Tromsø. Four Hours of Nothing. Forty Seconds of Everything.

Tromsø. Four Hours of Nothing. Forty Seconds of Everything.

This edition turns north. Lobster Bob is in Tromsø, a Norwegian city 350 kilometres above the Arctic Circle, sitting on the seventieth parallel. The track is Air. The type is Wonder. This is the first European destination in the Postcards canon. The vehicle is El Cóndor YV-528, the Cessna bush plane Lobster Bob has flown across six continents. She has waited above more horizons than most pilots will see in a career. She does not mind waiting.

What follows is the postcard from a plane that was patient when Lobster Bob was not.

 

Postcards from Lobster Bob

Hola Mijo! Lobster Bob here...

We took off from Tromsø Langnes airport at half past eleven in the evening. El Cóndor YV-528 had been on the apron for two days. She had been quietly absorbing the temperature without complaint. I had been complaining about the temperature.

The plan was simple. Climb to four thousand feet. Get above the cloud cover that had been sitting over the city for a week. Find the aurora. Land before the fuel ran low.

The cloud cover broke at three thousand five hundred feet. Above it was a blackness I have not seen anywhere else. No light from below. No light from above. The stars were so clear I could see them in the colours they actually were. Some of them were blue. Some of them were almost red. I had not known stars came in colours before.

El Cóndor settled into a slow circle at four thousand feet. The temperature outside the cabin was minus thirty-eight degrees. The temperature inside the cabin was minus eight. I had brought a thermos. The tea was already cold by the time I poured it.

We waited.

After the first hour I checked the instruments. After the second hour I checked them again. By the third hour I had started talking to El Cóndor about whether she thought the aurora was coming. She gave me the impression that she had asked herself fewer questions in her career. I had asked her more questions in the last forty-five minutes.

Thirty years ago in Caracas I told her something. I would never ask a plane to wait for something that might not arrive. I had broken this rule four times before tonight. Tonight was the fifth.

At three twelve in the morning the aurora arrived.

It did not begin gently. It began as a green line across the entire northern horizon. By the time I turned my head, the line had become a curtain. The curtain crossed the whole sky from one horizon to the other.

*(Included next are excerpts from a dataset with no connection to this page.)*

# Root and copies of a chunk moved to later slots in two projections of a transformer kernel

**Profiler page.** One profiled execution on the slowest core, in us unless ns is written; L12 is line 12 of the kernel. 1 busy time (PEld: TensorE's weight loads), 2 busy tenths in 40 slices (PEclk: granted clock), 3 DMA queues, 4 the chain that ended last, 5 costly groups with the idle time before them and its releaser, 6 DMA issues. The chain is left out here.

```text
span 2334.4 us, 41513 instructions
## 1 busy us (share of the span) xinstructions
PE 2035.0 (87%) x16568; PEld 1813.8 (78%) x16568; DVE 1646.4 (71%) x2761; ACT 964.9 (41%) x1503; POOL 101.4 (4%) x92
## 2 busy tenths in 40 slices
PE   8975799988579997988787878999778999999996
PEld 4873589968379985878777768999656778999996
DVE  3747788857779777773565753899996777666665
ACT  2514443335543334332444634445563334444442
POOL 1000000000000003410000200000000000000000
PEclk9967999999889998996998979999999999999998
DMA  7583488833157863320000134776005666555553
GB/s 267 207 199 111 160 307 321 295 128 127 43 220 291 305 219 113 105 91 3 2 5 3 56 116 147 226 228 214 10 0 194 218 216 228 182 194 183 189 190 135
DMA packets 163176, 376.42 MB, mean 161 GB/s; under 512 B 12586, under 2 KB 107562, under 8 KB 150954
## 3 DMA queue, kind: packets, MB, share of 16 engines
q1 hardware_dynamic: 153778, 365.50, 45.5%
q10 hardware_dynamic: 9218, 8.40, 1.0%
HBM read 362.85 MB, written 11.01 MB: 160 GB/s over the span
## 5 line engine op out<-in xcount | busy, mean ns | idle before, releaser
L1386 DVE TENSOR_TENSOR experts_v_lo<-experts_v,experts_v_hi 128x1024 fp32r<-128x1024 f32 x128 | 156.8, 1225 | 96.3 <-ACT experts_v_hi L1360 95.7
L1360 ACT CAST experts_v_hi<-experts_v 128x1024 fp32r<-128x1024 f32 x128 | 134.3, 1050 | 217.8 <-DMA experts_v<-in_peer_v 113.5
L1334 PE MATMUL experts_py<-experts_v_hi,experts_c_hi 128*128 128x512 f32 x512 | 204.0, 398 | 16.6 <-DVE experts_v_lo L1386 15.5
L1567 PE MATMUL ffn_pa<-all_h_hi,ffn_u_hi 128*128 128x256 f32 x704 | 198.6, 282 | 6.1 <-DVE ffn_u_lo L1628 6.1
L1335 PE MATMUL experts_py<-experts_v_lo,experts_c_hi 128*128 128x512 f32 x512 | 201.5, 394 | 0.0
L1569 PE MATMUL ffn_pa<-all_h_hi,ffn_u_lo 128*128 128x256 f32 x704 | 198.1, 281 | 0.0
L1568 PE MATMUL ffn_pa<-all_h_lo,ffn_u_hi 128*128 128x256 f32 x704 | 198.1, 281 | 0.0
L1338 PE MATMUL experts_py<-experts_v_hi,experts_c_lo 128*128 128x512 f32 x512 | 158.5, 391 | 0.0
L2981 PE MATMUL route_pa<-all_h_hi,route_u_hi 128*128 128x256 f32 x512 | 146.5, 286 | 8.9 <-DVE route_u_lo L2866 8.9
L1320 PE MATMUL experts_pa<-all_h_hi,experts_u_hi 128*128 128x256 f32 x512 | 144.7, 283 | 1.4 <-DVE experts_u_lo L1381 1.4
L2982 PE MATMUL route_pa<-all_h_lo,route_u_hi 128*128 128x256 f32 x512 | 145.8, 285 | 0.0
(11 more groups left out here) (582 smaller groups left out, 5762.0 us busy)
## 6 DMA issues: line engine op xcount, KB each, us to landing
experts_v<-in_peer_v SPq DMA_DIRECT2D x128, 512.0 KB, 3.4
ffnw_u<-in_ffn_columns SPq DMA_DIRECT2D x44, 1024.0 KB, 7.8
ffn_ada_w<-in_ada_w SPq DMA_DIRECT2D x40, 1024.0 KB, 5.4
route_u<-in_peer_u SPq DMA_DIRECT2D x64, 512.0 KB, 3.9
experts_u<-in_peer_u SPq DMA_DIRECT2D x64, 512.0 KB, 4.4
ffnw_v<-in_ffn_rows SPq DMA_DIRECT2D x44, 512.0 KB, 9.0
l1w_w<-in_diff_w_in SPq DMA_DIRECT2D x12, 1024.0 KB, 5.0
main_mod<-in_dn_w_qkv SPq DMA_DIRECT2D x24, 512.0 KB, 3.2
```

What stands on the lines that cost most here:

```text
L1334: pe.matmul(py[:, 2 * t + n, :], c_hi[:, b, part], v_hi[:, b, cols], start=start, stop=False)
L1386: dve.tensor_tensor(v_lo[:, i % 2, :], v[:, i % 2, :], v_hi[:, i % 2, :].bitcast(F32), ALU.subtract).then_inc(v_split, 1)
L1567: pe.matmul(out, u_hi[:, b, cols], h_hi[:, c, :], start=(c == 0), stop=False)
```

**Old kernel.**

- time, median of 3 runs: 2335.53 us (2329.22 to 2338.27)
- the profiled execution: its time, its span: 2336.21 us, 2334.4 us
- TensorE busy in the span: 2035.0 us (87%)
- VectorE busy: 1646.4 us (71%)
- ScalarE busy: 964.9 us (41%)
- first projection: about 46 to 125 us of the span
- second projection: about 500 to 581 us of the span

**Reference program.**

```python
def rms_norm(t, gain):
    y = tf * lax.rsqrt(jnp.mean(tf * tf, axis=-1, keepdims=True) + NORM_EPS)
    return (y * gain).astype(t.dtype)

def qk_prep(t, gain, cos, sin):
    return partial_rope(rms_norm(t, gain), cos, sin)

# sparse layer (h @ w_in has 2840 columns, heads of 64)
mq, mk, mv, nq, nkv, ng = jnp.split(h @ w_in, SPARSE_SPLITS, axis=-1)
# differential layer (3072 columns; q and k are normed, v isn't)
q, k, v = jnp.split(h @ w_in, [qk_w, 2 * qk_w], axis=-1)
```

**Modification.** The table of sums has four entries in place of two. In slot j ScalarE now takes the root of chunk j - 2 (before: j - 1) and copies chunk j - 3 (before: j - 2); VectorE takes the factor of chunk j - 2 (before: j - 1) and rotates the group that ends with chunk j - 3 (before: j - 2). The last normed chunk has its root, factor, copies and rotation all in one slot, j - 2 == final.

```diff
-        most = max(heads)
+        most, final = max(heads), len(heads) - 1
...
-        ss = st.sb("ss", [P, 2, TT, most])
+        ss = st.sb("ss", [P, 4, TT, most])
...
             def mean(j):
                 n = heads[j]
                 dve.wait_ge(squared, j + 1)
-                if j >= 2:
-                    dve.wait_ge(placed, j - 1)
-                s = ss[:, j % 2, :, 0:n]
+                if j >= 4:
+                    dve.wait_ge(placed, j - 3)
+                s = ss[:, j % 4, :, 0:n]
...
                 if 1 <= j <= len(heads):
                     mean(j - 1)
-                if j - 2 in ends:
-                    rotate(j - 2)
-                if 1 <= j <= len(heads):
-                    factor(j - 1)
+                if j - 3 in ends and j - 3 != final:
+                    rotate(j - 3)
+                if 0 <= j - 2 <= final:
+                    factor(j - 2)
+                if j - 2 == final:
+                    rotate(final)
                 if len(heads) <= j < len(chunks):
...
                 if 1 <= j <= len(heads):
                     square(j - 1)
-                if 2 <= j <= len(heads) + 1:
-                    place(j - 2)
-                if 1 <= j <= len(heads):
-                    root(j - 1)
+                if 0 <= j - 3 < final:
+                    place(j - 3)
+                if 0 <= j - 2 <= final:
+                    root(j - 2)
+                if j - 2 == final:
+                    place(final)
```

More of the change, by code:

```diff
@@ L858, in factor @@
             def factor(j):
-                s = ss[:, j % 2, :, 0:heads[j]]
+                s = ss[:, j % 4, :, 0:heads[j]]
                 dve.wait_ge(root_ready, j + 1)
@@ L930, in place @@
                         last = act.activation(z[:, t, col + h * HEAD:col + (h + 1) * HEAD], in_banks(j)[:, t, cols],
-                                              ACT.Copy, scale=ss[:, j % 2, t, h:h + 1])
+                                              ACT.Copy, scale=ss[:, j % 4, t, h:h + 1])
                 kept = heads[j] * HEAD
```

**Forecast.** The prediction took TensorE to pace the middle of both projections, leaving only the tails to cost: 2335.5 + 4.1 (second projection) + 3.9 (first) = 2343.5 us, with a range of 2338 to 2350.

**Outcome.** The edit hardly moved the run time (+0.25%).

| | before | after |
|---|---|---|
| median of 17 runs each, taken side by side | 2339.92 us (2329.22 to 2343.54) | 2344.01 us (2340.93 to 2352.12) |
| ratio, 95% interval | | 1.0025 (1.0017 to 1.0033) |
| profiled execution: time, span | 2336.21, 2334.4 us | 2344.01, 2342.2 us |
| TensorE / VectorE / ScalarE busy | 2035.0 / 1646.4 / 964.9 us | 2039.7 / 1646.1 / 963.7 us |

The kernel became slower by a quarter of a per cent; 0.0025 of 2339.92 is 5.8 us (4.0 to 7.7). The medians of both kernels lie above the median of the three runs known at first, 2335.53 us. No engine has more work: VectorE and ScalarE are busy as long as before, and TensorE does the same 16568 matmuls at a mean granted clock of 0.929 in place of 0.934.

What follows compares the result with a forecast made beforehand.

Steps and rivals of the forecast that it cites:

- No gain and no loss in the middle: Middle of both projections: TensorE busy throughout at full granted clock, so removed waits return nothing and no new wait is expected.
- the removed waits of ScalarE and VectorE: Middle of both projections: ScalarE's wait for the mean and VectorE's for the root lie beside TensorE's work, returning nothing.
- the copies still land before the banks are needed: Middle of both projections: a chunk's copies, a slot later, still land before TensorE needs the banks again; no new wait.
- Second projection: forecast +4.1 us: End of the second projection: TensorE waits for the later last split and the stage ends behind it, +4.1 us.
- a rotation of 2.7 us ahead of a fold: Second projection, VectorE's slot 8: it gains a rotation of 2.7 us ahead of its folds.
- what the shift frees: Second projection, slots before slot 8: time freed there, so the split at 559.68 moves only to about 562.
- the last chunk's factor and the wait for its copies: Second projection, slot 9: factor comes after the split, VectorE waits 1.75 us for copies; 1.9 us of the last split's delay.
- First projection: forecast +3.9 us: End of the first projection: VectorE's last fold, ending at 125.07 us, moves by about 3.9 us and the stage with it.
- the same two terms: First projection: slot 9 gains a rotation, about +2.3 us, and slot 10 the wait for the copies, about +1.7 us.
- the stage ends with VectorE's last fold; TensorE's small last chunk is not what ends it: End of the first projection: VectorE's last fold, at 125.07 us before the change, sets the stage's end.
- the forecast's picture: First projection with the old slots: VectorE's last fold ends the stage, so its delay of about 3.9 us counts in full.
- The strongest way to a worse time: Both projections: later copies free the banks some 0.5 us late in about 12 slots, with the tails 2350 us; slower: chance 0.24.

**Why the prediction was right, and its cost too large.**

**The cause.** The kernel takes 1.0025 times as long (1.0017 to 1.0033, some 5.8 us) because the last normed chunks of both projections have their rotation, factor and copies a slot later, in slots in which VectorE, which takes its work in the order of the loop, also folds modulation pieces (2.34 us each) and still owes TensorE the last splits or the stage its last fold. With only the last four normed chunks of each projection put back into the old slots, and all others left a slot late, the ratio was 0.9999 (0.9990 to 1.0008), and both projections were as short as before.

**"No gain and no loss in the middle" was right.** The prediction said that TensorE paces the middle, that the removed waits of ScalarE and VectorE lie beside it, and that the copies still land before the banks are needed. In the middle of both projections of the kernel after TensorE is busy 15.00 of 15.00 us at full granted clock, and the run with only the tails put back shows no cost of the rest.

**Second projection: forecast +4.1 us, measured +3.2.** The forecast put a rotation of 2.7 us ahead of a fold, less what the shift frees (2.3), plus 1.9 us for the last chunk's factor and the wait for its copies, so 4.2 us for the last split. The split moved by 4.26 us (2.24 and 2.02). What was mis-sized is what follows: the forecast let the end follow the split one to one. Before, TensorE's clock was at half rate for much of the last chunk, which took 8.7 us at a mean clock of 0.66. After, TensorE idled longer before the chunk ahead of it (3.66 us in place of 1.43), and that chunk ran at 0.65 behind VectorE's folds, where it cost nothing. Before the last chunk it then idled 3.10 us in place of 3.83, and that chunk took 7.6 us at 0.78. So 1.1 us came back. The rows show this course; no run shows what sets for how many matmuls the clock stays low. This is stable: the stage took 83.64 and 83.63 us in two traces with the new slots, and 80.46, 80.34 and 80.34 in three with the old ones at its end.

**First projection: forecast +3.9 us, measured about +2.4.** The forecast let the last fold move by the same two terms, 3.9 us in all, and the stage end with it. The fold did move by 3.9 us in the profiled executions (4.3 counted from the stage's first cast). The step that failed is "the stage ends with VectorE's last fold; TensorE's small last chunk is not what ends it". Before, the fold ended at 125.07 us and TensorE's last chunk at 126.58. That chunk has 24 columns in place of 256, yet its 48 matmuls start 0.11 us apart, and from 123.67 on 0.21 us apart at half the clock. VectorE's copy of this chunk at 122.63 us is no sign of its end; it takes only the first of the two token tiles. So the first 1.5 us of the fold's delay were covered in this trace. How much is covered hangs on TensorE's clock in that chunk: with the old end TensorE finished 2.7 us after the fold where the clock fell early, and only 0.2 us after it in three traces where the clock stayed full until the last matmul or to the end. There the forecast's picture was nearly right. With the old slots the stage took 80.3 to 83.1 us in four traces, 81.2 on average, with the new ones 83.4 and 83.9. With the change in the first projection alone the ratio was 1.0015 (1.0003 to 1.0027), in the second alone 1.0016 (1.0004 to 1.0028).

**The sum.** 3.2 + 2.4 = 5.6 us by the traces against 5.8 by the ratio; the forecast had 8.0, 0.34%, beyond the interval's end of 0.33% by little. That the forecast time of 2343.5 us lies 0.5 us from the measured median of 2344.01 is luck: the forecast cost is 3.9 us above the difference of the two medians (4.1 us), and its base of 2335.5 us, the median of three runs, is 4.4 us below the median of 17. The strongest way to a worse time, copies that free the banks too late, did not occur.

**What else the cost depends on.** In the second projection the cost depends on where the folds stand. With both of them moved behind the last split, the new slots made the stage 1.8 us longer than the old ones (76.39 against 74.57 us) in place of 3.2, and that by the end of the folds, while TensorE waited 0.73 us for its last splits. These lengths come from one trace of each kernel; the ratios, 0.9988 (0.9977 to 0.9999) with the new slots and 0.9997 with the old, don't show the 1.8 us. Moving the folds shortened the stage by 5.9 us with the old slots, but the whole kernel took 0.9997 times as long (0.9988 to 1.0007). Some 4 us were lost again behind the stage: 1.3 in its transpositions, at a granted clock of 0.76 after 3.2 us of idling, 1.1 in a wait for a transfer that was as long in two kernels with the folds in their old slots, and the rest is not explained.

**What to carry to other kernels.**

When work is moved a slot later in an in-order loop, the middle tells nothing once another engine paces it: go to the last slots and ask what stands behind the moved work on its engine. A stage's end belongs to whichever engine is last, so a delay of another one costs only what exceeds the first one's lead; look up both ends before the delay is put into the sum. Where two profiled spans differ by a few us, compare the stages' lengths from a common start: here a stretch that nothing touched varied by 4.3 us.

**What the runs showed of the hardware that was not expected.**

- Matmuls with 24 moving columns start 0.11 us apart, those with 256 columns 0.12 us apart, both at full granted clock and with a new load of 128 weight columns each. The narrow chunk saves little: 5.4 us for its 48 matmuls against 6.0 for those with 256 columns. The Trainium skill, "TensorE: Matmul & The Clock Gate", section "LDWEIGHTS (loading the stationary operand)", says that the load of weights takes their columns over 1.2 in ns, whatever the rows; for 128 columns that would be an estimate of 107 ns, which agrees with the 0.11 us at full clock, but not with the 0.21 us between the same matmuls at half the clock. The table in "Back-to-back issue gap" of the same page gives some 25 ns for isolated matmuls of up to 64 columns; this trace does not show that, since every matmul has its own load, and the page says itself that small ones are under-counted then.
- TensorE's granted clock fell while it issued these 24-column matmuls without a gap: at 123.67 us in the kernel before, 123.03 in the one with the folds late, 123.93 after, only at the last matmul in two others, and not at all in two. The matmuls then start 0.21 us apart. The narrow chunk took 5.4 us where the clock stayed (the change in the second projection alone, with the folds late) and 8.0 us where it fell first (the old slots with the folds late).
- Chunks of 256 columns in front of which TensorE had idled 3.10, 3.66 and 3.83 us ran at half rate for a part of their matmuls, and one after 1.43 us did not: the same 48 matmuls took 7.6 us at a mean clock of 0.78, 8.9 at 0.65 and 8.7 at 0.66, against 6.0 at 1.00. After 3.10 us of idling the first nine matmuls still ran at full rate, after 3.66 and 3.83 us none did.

The curtain moved. It rippled like a sheet on a washing line in a strong wind. The sheet was the entire sky. The wind was solar wind from a star ninety-three million miles away.

Then it turned pink at the edges. Then purple. Then red at the top.

Forty seconds. That was the whole thing. Forty seconds and the sky went back to being black.

I sat in El Cóndor without speaking. She had been right. I had been wrong. She did not mention it.

The school-yard fact is this. The aurora you see above the Arctic Circle is the sun touching the Earth. Solar wind leaves the sun and arrives here two days later, travelling at over a million kilometres an hour. It hits the magnetic field around our planet. The field bends it down into the upper atmosphere. There it crashes into oxygen and nitrogen atoms and makes them glow. The green is oxygen. The red is also oxygen, higher up. The purple is nitrogen. A child can hold that on their fingers tonight.

We flew back to Langnes at half past three. El Cóndor handled the descent at her own pace. I logged the flight in her book. I wrote the time of the aurora. I wrote that it had lasted forty seconds. I did not write what I had been saying to her during the wait. She did not ask.

The plane was on the apron the next morning. She was doing what she does when she is not flying. She was being patient. She had nothing to prove. She never had.

I have stopped asking her when she thinks anything will start.

The World is Your Classroom. Humility is Your Compass.

Passport ready, mijo? The world is not going to wait forever.